Dans l’esprit de la parole apportant le glaive**
Préambule
Nous, hommes et femmes conscients d’appartenir à une seule humanité, reconnaissons que les liens du sang, du clan, de la tribu, de la nation, ont souvent été érigés en murs séparant les êtres, justifiant la méfiance, le rejet et la guerre.
Une voix ancienne a retenti : « Je suis venu apporter le glaive pour séparer l’homme de son père, la fille de sa mère… »
Ce glaive n’est pas celui de la haine, mais celui de la vérité : il coupe ce qui enferme pour libérer ce qui unit.
Il révèle que notre plus profonde famille n’est pas celle du sang, mais celle du souffle commun, de la dignité partagée, de la compassion active.
Article 1 – De l’identité
Chaque être humain porte deux naissances :
– Une naissance particulière, par le sang, la terre, la culture, qu’il doit honorer sans en être prisonnier.

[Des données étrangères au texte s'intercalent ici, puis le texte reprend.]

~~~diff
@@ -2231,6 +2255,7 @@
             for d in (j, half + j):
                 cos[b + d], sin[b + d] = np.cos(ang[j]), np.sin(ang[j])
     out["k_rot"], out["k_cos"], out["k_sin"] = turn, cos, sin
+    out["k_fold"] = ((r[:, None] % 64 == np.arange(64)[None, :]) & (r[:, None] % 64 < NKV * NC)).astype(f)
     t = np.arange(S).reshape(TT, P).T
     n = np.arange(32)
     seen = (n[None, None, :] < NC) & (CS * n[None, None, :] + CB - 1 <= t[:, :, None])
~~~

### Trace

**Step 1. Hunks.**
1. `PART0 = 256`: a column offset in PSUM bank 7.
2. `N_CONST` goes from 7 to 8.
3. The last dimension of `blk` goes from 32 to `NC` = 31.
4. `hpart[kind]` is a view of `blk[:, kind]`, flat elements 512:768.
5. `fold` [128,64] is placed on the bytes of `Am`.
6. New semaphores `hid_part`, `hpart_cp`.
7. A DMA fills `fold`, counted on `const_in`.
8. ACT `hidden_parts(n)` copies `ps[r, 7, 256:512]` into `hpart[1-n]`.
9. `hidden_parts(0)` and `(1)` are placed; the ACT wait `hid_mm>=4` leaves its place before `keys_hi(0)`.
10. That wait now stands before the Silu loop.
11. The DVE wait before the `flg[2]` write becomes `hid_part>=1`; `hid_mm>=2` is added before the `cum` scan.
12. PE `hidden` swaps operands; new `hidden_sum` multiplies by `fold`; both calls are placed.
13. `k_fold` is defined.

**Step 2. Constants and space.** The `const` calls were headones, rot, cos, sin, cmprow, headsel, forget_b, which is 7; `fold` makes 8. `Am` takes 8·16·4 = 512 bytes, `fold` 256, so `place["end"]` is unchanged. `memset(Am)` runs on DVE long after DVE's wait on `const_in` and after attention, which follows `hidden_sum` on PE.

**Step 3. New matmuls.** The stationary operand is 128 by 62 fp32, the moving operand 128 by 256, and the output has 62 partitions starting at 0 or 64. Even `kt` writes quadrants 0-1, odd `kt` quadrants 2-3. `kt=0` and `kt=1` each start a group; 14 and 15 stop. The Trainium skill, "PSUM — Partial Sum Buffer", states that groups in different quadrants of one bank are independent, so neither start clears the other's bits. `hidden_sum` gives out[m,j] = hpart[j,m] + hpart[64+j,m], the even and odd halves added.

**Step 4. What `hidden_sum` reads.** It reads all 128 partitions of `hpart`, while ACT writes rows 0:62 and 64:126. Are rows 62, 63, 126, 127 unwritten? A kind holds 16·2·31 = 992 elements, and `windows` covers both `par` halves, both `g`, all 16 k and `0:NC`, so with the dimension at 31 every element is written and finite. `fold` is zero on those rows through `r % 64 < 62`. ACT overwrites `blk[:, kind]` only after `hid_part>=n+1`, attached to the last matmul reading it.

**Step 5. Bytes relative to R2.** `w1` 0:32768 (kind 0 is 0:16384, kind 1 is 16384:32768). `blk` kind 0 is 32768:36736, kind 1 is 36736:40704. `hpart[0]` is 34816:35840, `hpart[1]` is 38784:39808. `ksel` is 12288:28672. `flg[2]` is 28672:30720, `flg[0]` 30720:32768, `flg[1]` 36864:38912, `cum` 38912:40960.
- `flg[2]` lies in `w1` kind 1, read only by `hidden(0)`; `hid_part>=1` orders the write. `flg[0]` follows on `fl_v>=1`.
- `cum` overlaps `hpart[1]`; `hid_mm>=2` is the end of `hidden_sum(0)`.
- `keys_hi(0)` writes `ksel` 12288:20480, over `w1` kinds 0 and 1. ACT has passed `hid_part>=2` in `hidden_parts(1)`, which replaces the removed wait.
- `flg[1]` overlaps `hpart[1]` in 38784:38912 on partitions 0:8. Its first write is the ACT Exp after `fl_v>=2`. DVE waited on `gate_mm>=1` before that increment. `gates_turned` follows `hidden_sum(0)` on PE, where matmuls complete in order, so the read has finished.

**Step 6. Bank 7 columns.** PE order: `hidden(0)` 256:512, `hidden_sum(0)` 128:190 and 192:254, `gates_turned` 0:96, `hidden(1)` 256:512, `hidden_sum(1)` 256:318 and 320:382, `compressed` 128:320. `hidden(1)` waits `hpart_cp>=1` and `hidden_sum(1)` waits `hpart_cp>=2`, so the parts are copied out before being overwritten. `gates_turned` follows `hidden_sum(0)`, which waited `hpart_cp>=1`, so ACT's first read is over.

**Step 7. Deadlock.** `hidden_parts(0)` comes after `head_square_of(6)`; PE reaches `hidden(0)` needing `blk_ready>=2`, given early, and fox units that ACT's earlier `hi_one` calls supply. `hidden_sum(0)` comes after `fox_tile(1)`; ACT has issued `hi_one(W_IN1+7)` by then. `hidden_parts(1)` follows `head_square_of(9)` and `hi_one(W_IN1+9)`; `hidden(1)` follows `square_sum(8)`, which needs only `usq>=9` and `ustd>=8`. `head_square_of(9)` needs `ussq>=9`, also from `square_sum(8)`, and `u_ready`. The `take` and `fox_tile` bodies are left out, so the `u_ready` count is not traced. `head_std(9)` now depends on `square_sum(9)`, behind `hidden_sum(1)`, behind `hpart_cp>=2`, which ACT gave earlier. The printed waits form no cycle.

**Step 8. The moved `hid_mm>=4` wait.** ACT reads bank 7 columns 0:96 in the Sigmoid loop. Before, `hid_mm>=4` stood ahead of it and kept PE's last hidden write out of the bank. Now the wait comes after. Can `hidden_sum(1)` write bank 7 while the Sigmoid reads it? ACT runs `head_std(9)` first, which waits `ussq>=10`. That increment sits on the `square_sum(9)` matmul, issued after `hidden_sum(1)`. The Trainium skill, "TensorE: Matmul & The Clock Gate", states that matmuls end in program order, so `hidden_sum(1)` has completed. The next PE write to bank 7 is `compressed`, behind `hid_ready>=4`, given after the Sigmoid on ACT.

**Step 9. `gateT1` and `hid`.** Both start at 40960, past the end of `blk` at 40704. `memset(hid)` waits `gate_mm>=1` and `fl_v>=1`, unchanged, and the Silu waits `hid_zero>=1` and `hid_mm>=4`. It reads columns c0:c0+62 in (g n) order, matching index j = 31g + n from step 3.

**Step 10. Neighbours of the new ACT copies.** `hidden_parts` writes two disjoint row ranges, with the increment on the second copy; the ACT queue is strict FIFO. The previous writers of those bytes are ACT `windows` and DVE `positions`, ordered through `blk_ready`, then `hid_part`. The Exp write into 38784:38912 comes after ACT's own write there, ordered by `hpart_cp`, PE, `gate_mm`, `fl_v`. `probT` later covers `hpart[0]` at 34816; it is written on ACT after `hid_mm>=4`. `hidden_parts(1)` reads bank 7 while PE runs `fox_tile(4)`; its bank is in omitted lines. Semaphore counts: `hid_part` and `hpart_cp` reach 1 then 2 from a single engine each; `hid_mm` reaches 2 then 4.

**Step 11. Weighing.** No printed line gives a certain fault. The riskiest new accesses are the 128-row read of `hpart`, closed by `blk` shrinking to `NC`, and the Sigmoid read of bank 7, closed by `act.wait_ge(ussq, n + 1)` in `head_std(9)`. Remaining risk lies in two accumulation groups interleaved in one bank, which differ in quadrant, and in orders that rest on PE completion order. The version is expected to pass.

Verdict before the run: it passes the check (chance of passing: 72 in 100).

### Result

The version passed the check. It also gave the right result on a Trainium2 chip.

– Une naissance universelle, par son humanité même, qui le lie à tout autre être humain, au-delà de toute frontière.
Aucune identité particulière ne doit prévaloir sur l’identité commune.
Article 2 – Du lien élargi
La famille biologique est une école d’amour, mais ne doit pas être un cercle fermé.
Son accomplissement est de s’ouvrir, d’accueillir, de se considérer comme une cellule d’un corps plus grand : celui de l’humanité.
Tout enfant du monde est aussi notre enfant. Tout vieillard du monde est aussi notre parent.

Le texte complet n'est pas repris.